_Provided information_
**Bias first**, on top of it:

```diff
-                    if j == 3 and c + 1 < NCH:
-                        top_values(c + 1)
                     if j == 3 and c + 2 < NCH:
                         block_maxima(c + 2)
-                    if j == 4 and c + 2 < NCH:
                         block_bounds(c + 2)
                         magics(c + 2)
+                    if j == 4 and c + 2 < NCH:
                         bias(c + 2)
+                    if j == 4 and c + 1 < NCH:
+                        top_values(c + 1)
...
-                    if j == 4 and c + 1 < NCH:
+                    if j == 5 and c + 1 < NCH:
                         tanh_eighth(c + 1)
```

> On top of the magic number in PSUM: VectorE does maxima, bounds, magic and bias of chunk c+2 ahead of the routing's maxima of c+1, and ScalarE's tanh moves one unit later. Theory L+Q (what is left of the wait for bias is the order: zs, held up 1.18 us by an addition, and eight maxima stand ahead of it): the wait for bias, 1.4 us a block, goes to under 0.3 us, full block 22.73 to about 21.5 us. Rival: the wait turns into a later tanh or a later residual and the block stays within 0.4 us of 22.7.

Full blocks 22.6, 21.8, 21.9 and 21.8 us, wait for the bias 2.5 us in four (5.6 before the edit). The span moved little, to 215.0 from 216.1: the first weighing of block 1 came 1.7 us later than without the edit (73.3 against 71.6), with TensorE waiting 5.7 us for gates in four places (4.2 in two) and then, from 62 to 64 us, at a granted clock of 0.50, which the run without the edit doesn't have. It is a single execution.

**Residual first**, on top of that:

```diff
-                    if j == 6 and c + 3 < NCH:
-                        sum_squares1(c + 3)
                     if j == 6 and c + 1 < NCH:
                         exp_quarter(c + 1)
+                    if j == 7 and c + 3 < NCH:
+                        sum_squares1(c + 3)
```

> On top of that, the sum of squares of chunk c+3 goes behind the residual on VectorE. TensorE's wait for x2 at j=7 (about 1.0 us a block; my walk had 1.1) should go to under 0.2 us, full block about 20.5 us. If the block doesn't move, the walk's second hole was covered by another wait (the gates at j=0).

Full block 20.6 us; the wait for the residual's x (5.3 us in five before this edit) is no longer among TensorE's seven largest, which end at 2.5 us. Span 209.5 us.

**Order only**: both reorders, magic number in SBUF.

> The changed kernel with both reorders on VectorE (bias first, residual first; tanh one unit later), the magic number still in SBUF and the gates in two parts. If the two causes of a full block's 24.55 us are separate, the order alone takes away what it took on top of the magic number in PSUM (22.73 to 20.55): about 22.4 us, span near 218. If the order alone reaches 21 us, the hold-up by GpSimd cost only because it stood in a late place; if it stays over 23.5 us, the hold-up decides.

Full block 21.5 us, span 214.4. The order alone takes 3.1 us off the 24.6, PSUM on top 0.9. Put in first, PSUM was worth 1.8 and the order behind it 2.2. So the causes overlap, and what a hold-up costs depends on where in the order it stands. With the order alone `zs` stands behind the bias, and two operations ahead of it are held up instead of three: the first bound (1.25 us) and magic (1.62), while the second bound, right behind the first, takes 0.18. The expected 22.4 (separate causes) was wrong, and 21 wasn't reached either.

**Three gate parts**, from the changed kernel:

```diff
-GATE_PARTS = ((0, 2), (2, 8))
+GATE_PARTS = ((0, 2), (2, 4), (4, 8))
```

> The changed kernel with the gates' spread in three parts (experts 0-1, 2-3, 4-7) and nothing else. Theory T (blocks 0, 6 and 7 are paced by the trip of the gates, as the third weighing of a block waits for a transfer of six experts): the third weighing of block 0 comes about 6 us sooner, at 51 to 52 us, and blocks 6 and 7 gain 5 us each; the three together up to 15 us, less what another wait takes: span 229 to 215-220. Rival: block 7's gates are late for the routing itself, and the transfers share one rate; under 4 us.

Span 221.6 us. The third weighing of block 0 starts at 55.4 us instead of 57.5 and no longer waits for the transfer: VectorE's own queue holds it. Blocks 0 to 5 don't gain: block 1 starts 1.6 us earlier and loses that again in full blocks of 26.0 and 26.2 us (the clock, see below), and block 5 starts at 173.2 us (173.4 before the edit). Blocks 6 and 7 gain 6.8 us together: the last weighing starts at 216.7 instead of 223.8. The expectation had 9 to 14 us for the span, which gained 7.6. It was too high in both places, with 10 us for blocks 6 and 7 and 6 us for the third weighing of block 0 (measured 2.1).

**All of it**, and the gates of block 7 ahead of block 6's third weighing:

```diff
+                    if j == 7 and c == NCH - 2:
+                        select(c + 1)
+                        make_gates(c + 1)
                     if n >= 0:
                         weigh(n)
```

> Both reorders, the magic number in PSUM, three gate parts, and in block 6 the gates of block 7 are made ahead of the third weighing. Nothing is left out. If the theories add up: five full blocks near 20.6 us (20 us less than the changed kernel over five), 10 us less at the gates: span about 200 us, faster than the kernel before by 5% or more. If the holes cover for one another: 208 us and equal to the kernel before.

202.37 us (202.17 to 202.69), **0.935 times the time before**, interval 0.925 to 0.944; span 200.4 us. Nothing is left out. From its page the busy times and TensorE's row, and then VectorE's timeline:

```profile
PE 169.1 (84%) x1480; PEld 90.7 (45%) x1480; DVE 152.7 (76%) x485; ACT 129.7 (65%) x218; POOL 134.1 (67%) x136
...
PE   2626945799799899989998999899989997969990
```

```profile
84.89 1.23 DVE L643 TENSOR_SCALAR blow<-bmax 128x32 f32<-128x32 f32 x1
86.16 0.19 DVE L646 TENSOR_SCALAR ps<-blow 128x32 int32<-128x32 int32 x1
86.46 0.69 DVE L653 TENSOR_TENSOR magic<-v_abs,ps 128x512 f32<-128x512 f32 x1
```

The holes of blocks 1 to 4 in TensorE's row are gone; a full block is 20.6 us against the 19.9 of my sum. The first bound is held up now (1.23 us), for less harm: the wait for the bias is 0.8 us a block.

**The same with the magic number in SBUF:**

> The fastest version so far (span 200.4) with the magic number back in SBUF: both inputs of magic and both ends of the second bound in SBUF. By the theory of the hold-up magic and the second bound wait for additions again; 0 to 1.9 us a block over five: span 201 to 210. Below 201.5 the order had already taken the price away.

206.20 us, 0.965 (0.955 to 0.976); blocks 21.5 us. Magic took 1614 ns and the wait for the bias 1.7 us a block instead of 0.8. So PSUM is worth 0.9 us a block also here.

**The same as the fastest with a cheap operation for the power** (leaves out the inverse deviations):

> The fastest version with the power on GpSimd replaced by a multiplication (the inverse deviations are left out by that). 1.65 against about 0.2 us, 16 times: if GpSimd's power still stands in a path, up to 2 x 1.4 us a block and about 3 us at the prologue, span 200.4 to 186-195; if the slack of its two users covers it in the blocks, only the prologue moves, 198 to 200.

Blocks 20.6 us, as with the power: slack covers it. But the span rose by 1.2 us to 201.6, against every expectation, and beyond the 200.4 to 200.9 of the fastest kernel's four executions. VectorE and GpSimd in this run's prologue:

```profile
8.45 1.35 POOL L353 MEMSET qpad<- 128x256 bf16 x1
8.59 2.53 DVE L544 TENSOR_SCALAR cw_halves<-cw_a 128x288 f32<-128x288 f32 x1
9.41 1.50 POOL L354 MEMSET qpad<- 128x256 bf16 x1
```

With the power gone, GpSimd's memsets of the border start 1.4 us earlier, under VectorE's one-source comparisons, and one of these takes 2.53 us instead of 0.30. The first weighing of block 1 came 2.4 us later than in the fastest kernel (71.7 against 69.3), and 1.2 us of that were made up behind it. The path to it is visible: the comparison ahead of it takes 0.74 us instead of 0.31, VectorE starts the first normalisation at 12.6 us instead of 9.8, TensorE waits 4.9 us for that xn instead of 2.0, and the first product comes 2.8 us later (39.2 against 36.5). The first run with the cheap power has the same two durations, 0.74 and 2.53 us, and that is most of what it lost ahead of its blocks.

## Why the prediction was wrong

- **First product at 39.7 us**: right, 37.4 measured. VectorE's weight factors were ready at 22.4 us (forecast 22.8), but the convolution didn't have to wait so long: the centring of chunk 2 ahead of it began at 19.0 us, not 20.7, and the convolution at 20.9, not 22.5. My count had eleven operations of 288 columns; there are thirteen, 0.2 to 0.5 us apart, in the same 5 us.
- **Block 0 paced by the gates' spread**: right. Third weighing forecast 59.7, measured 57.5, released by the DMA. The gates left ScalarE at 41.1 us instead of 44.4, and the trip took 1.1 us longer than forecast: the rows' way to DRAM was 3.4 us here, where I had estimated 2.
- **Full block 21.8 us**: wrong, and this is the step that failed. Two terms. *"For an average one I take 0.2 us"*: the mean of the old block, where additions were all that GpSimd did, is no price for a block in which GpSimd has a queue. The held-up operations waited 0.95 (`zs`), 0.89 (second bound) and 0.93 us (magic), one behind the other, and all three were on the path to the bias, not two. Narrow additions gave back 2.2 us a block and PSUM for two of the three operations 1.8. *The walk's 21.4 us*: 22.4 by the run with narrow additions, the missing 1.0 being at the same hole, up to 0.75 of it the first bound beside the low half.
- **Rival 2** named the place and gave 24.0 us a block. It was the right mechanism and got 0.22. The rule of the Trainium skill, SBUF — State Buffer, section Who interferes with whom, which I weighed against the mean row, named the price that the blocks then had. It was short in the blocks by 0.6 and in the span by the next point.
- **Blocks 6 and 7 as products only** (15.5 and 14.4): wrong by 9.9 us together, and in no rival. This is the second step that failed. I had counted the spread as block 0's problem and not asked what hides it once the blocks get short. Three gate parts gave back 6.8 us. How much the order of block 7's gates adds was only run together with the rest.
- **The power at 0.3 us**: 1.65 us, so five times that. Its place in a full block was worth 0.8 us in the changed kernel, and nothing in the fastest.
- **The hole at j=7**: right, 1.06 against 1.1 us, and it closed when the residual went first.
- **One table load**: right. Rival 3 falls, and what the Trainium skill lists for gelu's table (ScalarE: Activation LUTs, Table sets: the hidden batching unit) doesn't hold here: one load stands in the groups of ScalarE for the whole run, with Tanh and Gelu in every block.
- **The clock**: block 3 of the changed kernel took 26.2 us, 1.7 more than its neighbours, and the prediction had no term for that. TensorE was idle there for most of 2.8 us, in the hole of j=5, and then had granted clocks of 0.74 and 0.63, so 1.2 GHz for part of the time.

_Brief_
Using the entries shown above, reproduce verbatim the lines from the line bearing "gates at j=0)." to the line bearing "the hold-up decides.", inclusive.

_Written response_
> On top of that, the sum of squares of chunk c+3 goes behind the residual on VectorE. TensorE's wait for x2 at j=7 (about 1.0 us a block; my walk had 1.1) should go to under 0.2 us, full block about 20.5 us. If the block doesn't move, the walk's second hole was covered by another wait (the gates at j=0).

Full block 20.6 us; the wait for the residual's x (5.3 us in five before this edit) is no longer among TensorE's seven largest, which end at 2.5 us. Span 209.5 us.

**Order only**: both reorders, magic number in SBUF.

> The changed kernel with both reorders on VectorE (bias first, residual first; tanh one unit later), the magic number still in SBUF and the gates in two parts. If the two causes of a full block's 24.55 us are separate, the order alone takes away what it took on top of the magic number in PSUM (22.73 to 20.55): about 22.4 us, span near 218. If the order alone reaches 21 us, the hold-up by GpSimd cost only because it stood in a late place; if it stays over 23.5 us, the hold-up decides.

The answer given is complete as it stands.